**Work item**
Copy nothing before the line containing "## Why the prediction was wrong, step by step". Reproduce that line and all that follow, exactly, through the end of the records.

**Given information**
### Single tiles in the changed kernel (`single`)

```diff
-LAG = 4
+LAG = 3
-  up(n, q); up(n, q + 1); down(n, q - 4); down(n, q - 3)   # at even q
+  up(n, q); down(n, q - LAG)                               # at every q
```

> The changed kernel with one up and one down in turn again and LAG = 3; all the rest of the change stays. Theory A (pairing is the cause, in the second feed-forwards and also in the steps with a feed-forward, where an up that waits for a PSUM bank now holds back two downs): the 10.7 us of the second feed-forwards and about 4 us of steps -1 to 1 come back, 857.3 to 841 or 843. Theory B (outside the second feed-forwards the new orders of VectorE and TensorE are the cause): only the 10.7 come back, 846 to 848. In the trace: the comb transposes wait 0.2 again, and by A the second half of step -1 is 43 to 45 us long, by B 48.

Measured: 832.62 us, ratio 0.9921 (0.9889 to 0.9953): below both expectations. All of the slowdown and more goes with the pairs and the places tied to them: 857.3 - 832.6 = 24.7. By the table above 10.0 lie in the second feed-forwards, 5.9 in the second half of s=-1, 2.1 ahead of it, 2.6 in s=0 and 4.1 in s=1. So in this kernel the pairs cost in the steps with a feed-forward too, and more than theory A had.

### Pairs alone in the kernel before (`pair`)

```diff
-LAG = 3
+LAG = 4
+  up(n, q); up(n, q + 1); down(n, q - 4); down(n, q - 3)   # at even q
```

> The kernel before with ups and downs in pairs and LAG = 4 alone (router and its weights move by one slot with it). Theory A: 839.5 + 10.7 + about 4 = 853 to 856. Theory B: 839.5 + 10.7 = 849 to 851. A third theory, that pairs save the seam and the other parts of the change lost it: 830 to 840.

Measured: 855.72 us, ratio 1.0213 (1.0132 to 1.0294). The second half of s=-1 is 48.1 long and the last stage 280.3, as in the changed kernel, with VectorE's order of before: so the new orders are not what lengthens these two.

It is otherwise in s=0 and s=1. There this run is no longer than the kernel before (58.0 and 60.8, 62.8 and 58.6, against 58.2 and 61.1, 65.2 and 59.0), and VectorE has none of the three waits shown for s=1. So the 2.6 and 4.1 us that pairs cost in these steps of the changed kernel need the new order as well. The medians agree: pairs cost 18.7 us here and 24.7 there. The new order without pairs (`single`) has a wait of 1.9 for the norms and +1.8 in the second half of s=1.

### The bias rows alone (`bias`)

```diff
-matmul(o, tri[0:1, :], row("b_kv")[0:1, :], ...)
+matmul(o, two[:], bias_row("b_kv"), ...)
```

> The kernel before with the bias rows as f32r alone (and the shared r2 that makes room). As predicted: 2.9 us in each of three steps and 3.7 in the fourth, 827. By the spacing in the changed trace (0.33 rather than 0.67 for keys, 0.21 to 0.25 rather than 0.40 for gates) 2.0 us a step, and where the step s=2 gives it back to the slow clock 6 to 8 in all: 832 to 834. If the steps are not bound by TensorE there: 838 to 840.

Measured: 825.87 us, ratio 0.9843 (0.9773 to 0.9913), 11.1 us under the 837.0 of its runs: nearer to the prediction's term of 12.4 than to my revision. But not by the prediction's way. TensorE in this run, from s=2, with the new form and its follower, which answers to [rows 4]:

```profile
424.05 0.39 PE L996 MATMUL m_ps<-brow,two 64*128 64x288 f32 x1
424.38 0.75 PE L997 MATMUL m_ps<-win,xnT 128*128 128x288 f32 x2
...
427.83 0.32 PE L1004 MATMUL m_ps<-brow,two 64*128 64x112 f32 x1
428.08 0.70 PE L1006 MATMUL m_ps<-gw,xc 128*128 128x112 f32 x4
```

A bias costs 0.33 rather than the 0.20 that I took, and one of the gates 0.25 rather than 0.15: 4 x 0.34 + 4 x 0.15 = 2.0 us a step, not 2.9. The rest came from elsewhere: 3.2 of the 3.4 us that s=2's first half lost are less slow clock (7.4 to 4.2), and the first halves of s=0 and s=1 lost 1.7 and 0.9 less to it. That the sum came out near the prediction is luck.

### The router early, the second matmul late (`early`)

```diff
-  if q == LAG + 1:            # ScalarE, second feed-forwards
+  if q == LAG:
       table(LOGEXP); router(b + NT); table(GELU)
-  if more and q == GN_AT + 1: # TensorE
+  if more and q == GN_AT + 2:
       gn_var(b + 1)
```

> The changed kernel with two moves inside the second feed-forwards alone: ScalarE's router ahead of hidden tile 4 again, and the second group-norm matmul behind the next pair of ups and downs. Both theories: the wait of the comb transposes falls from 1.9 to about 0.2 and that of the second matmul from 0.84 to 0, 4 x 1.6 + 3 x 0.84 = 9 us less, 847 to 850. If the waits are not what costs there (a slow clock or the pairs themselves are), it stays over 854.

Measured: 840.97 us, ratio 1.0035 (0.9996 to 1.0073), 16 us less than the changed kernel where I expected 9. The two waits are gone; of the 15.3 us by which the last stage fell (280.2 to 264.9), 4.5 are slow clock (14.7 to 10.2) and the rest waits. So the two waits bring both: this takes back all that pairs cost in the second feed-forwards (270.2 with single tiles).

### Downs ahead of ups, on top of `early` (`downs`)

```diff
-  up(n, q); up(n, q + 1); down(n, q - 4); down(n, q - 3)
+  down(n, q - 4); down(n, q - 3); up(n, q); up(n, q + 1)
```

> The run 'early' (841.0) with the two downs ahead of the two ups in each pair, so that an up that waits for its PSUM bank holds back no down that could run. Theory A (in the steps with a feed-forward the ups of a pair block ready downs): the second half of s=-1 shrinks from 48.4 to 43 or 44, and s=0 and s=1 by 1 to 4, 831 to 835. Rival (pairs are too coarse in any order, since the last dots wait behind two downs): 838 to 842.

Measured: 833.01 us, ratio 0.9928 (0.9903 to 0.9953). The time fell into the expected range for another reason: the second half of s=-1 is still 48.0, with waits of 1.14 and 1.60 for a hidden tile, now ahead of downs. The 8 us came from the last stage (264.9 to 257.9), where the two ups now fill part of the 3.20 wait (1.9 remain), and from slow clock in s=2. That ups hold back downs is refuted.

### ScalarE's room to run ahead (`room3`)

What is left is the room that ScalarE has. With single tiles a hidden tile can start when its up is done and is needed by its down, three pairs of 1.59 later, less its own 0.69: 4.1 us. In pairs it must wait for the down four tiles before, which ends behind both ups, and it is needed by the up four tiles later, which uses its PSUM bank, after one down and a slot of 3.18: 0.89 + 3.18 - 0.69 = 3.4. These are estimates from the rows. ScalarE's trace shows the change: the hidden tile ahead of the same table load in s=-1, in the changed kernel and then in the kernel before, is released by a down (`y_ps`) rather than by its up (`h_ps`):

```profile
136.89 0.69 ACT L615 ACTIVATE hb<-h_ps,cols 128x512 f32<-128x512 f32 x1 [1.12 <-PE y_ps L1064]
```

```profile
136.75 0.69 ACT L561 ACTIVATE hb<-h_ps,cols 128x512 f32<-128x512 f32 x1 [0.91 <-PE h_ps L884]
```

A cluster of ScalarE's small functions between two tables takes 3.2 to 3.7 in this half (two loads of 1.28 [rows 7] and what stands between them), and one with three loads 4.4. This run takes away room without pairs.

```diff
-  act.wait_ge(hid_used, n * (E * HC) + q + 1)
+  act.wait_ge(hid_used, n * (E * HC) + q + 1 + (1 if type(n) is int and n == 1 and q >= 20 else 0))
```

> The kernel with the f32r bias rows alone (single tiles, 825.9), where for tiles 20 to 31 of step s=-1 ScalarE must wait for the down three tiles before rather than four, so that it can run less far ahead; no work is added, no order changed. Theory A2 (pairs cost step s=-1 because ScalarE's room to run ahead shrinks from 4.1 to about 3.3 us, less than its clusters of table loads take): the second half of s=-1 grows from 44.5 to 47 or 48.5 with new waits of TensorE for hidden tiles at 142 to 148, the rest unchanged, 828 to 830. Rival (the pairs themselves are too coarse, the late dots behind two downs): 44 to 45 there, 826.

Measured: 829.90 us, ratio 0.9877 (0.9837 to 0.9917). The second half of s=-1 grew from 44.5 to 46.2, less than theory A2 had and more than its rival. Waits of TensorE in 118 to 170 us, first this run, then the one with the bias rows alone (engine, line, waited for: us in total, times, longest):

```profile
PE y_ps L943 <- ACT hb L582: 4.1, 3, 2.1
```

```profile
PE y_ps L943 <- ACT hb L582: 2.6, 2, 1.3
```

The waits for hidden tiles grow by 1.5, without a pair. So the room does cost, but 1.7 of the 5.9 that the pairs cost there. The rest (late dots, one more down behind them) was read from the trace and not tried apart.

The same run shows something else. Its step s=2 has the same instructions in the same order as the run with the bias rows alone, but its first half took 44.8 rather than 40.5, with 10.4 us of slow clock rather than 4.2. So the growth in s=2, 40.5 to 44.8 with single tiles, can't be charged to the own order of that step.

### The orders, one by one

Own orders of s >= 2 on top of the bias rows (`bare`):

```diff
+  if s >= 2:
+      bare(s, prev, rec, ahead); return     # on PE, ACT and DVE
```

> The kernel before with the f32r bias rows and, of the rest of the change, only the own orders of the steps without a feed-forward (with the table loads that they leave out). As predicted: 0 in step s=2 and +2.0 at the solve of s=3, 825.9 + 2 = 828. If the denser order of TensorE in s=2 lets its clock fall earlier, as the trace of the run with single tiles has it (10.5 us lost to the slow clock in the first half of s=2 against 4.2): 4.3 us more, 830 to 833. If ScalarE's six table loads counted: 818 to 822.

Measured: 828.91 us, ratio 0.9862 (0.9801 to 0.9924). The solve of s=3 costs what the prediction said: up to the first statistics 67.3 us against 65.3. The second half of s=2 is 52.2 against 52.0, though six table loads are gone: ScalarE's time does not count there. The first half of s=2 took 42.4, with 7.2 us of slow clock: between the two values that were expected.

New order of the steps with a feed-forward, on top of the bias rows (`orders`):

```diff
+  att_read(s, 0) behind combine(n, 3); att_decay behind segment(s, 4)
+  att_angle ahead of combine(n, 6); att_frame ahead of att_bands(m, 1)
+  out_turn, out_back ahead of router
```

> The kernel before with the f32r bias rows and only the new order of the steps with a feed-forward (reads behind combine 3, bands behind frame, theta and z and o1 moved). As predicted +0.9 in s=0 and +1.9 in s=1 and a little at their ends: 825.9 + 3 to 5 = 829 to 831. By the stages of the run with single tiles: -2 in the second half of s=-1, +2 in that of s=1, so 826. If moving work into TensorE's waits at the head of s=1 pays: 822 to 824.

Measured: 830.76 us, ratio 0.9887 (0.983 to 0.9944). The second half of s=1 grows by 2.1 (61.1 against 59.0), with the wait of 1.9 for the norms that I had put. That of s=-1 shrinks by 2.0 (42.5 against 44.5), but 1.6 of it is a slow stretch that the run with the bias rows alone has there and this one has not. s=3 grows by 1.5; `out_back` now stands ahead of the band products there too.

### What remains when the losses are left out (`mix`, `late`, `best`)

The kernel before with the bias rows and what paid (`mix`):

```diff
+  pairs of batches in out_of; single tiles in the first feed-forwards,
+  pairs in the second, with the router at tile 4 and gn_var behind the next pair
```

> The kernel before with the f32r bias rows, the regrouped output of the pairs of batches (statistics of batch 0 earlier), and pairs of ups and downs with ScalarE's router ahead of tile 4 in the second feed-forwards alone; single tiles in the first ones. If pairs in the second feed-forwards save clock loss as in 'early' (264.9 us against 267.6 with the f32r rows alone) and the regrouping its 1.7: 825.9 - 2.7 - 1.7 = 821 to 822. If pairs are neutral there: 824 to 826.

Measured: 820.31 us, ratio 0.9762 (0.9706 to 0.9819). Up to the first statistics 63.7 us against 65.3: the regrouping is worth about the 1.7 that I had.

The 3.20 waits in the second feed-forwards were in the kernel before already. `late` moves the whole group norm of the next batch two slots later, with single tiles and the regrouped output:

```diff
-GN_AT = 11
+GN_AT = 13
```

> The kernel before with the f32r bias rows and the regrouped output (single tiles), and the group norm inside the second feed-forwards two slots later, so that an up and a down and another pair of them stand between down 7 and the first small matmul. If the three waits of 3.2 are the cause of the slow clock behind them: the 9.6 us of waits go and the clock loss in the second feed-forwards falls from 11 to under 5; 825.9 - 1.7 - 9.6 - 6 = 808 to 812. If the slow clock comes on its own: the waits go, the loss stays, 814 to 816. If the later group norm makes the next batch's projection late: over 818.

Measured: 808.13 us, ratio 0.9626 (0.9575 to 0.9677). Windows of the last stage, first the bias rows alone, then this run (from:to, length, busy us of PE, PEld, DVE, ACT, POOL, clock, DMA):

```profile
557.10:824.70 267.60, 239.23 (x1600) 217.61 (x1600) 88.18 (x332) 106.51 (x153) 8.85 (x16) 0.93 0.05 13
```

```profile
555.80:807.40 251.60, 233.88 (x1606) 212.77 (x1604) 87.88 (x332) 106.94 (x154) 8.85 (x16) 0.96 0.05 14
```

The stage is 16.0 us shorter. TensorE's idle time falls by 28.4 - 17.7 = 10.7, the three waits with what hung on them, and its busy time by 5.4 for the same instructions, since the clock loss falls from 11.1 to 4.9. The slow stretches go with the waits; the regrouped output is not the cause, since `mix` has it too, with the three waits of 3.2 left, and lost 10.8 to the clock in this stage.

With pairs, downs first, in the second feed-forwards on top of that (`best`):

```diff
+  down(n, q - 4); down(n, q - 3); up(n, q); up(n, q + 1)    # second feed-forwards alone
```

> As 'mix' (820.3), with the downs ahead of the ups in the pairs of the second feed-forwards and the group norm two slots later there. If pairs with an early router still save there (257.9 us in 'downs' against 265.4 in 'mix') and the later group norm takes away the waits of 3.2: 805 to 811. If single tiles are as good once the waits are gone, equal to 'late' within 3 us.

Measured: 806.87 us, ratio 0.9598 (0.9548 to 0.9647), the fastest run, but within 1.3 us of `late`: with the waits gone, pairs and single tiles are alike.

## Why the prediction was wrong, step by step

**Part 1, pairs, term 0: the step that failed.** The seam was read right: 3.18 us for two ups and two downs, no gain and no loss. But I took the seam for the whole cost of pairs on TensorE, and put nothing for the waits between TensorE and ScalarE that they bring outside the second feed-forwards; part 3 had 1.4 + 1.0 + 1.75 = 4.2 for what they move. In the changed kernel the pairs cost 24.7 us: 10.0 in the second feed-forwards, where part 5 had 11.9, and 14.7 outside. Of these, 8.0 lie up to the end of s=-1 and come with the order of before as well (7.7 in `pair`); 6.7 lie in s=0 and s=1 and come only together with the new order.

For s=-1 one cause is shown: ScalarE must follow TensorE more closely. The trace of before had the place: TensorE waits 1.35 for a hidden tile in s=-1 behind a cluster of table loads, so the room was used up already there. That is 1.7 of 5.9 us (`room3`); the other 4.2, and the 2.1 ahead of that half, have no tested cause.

**Answer below**
## Why the prediction was wrong, step by step

**Part 1, pairs, term 0: the step that failed.** The seam was read right: 3.18 us for two ups and two downs, no gain and no loss. But I took the seam for the whole cost of pairs on TensorE, and put nothing for the waits between TensorE and ScalarE that they bring outside the second feed-forwards; part 3 had 1.4 + 1.0 + 1.75 = 4.2 for what they move. In the changed kernel the pairs cost 24.7 us: 10.0 in the second feed-forwards, where part 5 had 11.9, and 14.7 outside. Of these, 8.0 lie up to the end of s=-1 and come with the order of before as well (7.7 in `pair`); 6.7 lie in s=0 and s=1 and come only together with the new order.

For s=-1 one cause is shown: ScalarE must follow TensorE more closely. The trace of before had the place: TensorE waits 1.35 for a hidden tile in s=-1 behind a cluster of table loads, so the room was used up already there. That is 1.7 of 5.9 us (`room3`); the other 4.2, and the 2.1 ahead of that half, have no tested cause.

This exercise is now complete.